● Required work
Once you reach the line containing "in place of" in the entries below, write out that line and each one after it down to the line containing "- The DVE loop", exactly and with nothing added.

● Data
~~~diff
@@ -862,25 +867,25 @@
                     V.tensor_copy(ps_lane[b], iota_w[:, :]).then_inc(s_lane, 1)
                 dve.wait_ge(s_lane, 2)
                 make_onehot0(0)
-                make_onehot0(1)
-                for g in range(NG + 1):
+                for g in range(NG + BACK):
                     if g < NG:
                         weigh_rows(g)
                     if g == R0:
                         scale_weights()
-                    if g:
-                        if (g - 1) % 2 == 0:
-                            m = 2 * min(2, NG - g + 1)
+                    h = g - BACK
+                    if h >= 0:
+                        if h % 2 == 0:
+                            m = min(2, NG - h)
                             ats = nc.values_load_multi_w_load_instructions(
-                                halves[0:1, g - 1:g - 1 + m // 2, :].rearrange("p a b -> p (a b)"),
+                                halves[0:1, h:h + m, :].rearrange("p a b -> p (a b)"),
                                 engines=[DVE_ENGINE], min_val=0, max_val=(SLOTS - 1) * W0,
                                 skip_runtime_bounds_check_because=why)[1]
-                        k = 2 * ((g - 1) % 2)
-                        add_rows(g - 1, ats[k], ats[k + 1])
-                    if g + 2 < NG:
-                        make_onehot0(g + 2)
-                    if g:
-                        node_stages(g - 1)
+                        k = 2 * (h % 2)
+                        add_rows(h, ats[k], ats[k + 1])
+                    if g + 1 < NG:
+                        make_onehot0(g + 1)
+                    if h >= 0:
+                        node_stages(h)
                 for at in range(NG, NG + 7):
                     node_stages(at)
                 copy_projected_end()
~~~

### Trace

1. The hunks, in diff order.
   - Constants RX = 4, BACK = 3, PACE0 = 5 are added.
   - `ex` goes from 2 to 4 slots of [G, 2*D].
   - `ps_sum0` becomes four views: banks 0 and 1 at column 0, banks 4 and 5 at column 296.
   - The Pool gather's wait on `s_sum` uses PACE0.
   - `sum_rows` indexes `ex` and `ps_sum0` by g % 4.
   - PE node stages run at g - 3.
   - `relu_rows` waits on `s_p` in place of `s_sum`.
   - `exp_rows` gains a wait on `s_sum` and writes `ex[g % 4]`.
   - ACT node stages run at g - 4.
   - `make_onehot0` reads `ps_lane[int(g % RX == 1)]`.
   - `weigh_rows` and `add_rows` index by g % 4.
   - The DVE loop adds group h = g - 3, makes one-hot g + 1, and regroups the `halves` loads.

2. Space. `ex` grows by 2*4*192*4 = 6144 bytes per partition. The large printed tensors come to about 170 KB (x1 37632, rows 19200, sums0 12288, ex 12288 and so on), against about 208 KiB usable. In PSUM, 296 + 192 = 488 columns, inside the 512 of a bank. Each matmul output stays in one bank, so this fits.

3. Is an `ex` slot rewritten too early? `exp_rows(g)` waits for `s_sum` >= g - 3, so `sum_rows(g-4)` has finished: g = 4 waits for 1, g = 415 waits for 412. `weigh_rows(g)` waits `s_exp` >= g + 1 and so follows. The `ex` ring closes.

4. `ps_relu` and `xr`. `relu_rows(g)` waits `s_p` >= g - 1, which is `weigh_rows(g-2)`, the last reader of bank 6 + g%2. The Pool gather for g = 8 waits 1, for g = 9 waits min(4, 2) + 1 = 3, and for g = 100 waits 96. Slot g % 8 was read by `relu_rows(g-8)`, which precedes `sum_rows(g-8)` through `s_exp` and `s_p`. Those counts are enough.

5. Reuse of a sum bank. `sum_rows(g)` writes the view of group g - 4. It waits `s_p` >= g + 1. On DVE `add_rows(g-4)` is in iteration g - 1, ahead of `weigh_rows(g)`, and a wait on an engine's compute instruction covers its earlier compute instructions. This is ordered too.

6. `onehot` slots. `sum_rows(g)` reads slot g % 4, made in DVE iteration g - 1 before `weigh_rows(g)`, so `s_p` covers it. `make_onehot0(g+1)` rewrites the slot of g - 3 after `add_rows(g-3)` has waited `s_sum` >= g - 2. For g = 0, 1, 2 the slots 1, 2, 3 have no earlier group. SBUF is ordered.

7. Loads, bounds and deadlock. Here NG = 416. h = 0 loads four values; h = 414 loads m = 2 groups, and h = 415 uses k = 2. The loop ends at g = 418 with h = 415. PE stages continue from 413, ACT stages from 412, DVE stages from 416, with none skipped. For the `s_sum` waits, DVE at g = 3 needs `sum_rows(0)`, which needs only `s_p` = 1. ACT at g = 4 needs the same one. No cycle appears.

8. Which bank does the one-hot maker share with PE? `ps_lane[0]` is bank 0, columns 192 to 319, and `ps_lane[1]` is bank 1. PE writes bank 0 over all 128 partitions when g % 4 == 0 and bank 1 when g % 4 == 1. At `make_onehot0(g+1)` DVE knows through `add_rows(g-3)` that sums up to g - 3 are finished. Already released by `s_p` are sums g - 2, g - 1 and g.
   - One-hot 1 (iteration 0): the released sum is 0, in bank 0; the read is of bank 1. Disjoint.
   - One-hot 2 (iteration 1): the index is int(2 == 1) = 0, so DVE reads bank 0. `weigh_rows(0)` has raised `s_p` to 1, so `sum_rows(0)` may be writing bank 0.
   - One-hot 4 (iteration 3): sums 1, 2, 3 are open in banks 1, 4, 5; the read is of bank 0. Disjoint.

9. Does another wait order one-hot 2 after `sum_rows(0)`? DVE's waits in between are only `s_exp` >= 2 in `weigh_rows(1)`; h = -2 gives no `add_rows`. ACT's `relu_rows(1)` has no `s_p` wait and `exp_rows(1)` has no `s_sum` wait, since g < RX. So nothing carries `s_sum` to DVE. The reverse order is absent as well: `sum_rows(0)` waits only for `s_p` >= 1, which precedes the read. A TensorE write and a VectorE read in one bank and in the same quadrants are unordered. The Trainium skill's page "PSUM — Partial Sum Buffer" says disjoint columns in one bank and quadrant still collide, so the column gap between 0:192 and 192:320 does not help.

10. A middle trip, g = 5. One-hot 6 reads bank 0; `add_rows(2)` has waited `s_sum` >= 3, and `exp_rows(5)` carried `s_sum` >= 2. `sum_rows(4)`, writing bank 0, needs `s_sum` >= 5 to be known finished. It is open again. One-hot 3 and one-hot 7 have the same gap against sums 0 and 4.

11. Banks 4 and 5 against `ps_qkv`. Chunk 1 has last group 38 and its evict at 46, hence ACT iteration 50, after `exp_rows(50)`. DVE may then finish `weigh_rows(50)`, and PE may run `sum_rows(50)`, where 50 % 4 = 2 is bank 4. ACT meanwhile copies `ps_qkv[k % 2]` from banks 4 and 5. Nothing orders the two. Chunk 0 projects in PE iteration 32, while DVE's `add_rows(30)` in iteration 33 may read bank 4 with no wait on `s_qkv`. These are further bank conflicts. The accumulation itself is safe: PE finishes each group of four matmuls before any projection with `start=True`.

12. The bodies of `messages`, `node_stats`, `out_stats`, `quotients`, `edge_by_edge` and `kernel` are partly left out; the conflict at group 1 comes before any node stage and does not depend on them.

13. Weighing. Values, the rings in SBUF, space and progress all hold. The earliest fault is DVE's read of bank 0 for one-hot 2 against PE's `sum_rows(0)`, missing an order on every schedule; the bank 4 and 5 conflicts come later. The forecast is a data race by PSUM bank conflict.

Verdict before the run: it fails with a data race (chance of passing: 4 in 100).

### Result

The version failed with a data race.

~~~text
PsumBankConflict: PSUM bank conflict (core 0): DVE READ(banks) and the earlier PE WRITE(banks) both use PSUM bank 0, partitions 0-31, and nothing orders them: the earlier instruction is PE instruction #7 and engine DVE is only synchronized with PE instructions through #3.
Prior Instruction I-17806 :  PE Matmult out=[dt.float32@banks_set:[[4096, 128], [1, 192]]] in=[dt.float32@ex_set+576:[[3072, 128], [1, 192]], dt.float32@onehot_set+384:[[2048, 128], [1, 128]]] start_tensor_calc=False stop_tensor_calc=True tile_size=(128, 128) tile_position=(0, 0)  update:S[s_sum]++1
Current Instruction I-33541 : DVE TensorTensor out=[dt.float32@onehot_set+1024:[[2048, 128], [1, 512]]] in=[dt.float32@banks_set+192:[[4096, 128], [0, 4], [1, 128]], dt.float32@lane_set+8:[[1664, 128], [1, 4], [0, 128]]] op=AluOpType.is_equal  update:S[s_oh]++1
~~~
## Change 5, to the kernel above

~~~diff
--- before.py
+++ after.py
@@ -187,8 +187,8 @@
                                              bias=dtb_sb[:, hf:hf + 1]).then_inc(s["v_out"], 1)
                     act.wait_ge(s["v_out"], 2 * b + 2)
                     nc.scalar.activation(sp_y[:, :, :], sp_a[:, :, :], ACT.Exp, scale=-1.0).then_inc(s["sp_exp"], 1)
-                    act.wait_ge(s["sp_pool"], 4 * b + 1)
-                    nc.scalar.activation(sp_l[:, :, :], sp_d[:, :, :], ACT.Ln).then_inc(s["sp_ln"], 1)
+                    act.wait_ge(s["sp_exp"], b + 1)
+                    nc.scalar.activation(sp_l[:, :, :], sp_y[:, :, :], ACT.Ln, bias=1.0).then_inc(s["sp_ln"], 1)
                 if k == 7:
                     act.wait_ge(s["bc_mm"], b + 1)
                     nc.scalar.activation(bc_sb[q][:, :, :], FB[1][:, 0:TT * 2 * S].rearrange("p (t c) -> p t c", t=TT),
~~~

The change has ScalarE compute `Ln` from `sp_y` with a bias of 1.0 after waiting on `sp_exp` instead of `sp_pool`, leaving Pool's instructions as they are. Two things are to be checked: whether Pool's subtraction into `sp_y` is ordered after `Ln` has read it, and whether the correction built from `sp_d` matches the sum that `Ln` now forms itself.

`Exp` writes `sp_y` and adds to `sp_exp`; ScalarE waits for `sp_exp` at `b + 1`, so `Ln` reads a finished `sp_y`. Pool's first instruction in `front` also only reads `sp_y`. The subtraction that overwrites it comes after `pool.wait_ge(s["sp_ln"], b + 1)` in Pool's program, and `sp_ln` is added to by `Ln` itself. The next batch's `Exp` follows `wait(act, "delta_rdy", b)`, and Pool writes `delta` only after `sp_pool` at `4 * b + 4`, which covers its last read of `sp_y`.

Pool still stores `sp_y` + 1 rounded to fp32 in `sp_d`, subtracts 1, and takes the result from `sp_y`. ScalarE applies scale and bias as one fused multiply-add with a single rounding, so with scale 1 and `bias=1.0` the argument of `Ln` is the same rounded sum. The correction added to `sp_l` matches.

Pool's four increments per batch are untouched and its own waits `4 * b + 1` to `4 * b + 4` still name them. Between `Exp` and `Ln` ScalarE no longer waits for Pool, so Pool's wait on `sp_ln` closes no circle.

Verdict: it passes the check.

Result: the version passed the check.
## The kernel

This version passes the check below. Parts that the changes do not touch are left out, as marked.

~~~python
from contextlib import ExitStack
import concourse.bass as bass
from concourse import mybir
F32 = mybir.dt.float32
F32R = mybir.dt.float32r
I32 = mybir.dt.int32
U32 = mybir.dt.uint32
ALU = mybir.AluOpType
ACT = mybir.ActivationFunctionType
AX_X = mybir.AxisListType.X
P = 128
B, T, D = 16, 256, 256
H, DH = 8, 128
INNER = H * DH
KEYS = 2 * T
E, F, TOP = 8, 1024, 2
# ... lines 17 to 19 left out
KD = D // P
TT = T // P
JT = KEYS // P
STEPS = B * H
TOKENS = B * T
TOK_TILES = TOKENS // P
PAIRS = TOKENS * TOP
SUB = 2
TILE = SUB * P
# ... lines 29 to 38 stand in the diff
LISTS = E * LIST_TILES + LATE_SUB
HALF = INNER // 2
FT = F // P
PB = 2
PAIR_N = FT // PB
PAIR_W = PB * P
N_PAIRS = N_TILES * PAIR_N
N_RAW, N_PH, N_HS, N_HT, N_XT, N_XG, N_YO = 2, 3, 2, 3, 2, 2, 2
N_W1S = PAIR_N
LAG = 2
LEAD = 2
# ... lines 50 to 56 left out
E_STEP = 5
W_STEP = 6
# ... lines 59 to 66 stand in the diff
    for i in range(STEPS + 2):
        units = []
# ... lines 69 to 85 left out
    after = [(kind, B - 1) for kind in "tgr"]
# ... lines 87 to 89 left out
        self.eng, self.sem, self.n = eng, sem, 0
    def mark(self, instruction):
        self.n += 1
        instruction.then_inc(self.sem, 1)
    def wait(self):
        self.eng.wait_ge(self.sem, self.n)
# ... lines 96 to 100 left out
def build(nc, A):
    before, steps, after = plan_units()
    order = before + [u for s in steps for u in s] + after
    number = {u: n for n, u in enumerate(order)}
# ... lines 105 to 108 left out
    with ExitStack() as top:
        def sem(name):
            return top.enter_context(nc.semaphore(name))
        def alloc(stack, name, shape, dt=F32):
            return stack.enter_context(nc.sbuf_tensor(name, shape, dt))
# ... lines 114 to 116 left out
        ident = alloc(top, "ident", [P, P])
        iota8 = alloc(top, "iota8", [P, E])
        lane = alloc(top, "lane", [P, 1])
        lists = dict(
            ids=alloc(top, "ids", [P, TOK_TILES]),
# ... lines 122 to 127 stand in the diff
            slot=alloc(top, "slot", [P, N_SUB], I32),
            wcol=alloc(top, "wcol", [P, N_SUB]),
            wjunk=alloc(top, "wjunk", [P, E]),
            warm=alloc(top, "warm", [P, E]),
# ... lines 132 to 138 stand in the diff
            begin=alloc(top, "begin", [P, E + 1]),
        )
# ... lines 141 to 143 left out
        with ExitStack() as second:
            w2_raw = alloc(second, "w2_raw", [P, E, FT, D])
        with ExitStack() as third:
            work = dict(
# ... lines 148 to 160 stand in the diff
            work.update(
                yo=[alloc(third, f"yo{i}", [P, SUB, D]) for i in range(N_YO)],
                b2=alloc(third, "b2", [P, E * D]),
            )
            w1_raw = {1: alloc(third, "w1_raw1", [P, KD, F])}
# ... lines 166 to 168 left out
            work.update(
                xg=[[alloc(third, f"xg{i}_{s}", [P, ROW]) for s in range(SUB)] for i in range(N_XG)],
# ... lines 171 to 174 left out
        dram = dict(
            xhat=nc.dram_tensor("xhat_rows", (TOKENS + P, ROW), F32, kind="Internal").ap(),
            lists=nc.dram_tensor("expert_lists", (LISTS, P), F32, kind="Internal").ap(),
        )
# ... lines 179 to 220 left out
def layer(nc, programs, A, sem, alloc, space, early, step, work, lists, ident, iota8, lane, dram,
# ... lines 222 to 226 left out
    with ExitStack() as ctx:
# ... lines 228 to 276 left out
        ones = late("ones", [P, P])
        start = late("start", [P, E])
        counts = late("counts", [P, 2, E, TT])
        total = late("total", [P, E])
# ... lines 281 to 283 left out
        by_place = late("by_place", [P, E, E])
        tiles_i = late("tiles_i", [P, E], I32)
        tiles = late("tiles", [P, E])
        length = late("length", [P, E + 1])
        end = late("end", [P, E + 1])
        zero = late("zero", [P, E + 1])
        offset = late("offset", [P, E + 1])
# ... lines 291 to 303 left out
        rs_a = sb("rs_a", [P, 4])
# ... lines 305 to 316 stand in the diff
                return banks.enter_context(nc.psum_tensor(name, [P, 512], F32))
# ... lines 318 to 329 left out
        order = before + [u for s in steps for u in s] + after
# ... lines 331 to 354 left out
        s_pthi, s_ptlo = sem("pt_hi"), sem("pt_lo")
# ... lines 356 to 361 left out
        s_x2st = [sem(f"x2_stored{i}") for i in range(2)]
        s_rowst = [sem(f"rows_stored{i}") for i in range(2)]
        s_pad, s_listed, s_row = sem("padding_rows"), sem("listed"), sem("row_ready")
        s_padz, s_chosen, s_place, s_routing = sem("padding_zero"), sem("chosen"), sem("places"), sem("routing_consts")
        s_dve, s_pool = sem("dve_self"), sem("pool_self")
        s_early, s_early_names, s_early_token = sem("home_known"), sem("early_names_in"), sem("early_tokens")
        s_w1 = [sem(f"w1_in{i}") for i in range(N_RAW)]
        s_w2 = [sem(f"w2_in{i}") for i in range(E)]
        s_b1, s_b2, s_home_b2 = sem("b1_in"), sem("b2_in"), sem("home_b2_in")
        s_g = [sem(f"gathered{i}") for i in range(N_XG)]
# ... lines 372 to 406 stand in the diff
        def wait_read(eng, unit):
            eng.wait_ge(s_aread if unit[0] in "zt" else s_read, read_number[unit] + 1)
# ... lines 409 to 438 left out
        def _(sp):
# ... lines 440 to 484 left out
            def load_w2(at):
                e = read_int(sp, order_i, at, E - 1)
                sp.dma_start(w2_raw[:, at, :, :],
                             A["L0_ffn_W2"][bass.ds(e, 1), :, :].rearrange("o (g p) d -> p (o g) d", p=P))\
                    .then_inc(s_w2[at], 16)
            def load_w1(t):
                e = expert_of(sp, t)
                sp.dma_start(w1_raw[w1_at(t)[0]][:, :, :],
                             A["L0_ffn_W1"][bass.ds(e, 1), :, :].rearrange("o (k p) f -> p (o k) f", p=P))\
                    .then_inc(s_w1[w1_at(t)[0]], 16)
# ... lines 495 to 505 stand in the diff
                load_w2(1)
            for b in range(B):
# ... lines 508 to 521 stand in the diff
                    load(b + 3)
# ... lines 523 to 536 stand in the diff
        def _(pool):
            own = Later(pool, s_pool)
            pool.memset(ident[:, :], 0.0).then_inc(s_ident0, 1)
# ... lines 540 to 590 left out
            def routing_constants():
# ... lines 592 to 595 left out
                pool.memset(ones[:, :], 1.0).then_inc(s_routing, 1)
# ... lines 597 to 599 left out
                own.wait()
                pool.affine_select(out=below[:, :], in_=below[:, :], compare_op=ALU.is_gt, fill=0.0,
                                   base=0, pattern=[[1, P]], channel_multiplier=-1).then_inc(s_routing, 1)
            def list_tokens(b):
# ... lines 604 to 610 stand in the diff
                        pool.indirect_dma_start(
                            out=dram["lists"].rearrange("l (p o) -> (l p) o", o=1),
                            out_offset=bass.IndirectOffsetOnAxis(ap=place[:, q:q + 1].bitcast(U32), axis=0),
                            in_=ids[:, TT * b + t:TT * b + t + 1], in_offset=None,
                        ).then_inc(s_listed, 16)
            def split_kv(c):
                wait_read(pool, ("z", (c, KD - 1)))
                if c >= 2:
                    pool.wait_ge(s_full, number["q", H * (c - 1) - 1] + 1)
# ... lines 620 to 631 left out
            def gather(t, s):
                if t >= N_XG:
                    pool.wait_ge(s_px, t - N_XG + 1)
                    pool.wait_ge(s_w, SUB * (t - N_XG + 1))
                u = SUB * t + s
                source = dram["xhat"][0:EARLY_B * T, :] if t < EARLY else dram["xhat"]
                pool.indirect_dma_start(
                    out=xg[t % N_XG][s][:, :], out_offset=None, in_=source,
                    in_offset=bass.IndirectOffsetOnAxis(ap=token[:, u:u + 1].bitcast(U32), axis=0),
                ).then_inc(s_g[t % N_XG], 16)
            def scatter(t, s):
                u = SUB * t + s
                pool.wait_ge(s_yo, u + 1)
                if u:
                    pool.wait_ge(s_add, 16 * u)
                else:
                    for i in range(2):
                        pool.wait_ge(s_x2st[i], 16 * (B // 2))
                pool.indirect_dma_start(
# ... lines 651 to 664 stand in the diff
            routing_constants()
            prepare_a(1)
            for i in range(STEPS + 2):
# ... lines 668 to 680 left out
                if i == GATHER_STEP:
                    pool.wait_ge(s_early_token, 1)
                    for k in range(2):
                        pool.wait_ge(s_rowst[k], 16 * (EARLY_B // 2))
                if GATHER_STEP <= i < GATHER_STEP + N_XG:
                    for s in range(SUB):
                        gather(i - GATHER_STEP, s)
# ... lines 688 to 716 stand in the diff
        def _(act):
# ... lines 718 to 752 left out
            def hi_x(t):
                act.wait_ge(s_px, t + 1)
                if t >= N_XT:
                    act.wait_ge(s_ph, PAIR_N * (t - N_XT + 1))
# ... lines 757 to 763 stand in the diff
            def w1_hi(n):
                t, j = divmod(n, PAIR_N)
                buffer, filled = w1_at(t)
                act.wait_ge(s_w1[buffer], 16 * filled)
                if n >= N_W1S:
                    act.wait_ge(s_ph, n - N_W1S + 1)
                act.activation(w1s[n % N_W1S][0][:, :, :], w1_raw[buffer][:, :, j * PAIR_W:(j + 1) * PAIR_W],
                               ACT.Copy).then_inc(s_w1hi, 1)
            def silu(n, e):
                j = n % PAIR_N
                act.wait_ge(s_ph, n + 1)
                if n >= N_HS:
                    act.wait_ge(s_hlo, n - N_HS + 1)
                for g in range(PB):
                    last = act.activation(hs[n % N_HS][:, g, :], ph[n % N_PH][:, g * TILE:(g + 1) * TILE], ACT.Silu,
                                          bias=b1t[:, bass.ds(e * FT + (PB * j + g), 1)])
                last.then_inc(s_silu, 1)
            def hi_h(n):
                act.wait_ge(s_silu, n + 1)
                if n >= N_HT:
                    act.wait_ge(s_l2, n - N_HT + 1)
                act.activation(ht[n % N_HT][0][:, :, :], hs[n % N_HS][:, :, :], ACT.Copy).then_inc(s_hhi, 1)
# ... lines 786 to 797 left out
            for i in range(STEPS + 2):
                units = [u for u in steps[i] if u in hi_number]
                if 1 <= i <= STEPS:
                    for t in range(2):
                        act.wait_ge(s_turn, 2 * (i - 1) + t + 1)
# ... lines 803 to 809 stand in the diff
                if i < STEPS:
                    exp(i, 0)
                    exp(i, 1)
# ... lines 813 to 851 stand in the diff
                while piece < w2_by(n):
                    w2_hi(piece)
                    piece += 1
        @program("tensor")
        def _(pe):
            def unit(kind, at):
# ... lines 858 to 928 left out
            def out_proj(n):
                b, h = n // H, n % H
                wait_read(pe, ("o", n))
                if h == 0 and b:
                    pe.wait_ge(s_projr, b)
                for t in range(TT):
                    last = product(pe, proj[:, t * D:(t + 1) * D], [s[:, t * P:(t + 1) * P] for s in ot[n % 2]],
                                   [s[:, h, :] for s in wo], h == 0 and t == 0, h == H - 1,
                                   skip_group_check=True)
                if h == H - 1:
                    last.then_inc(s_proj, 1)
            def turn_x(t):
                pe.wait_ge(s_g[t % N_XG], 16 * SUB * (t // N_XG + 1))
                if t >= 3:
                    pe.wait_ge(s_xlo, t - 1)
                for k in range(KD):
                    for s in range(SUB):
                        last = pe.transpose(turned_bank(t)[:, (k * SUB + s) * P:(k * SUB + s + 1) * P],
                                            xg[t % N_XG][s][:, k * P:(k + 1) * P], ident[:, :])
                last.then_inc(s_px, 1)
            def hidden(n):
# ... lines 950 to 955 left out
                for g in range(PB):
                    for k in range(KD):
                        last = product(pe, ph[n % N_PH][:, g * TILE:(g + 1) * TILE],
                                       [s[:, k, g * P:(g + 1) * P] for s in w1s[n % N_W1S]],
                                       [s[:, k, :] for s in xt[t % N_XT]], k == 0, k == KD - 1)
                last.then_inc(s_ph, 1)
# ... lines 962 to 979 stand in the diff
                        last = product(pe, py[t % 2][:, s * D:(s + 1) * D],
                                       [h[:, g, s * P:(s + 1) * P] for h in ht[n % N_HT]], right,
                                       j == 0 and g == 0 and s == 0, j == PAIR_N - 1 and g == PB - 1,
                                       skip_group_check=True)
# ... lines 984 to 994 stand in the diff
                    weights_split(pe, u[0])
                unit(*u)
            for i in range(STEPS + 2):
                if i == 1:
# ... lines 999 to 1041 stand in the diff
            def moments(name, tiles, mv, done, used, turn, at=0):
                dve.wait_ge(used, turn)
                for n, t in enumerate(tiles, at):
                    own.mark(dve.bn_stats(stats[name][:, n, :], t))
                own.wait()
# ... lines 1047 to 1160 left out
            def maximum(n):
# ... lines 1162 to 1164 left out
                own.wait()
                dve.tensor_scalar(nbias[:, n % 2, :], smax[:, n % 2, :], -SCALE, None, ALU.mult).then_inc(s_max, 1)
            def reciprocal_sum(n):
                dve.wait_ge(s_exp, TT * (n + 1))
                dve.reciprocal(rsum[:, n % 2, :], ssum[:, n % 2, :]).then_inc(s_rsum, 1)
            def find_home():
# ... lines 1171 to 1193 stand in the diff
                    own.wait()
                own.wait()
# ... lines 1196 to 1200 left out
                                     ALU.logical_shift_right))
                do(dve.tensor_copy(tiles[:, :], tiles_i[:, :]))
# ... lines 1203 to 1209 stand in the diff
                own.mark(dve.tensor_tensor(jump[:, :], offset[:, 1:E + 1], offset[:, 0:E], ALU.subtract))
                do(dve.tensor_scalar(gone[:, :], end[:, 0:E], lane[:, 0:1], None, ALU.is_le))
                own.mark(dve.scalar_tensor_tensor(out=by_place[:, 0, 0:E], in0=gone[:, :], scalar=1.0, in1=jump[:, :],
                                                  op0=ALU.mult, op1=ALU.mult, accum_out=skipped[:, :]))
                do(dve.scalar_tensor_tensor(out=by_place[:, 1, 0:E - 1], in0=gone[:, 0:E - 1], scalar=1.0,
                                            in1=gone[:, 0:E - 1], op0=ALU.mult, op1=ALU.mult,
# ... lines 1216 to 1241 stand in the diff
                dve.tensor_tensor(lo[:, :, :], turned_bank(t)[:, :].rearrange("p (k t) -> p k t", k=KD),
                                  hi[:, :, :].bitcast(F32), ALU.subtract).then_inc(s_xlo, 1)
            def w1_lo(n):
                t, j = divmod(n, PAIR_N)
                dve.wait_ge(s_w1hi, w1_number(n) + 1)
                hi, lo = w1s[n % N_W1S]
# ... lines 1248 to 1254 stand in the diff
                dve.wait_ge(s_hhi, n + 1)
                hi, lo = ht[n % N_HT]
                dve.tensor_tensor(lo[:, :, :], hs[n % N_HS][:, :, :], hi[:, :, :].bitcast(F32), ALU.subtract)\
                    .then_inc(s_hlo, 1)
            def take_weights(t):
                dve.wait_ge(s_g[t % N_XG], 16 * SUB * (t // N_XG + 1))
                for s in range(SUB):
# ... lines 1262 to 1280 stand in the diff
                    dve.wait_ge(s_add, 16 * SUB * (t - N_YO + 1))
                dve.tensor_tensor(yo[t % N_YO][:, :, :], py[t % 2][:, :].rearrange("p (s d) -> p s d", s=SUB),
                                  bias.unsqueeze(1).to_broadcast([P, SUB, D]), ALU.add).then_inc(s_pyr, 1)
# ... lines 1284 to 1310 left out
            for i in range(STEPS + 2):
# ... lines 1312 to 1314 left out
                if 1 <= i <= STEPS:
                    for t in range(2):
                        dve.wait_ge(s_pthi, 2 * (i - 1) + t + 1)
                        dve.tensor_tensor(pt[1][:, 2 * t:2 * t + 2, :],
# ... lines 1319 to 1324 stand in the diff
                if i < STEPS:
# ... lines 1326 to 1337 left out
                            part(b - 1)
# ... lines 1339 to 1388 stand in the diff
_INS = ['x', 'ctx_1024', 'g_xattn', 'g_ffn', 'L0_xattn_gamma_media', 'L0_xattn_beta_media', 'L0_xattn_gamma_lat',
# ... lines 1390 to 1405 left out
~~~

● Output for this exercise
   - `relu_rows` waits on `s_p` in place of `s_sum`.
   - `exp_rows` gains a wait on `s_sum` and writes `ex[g % 4]`.
   - ACT node stages run at g - 4.
   - `make_onehot0` reads `ps_lane[int(g % RX == 1)]`.
   - `weigh_rows` and `add_rows` index by g % 4.
   - The DVE loop adds group h = g - 3, makes one-hot g + 1, and regroups the `halves` loads.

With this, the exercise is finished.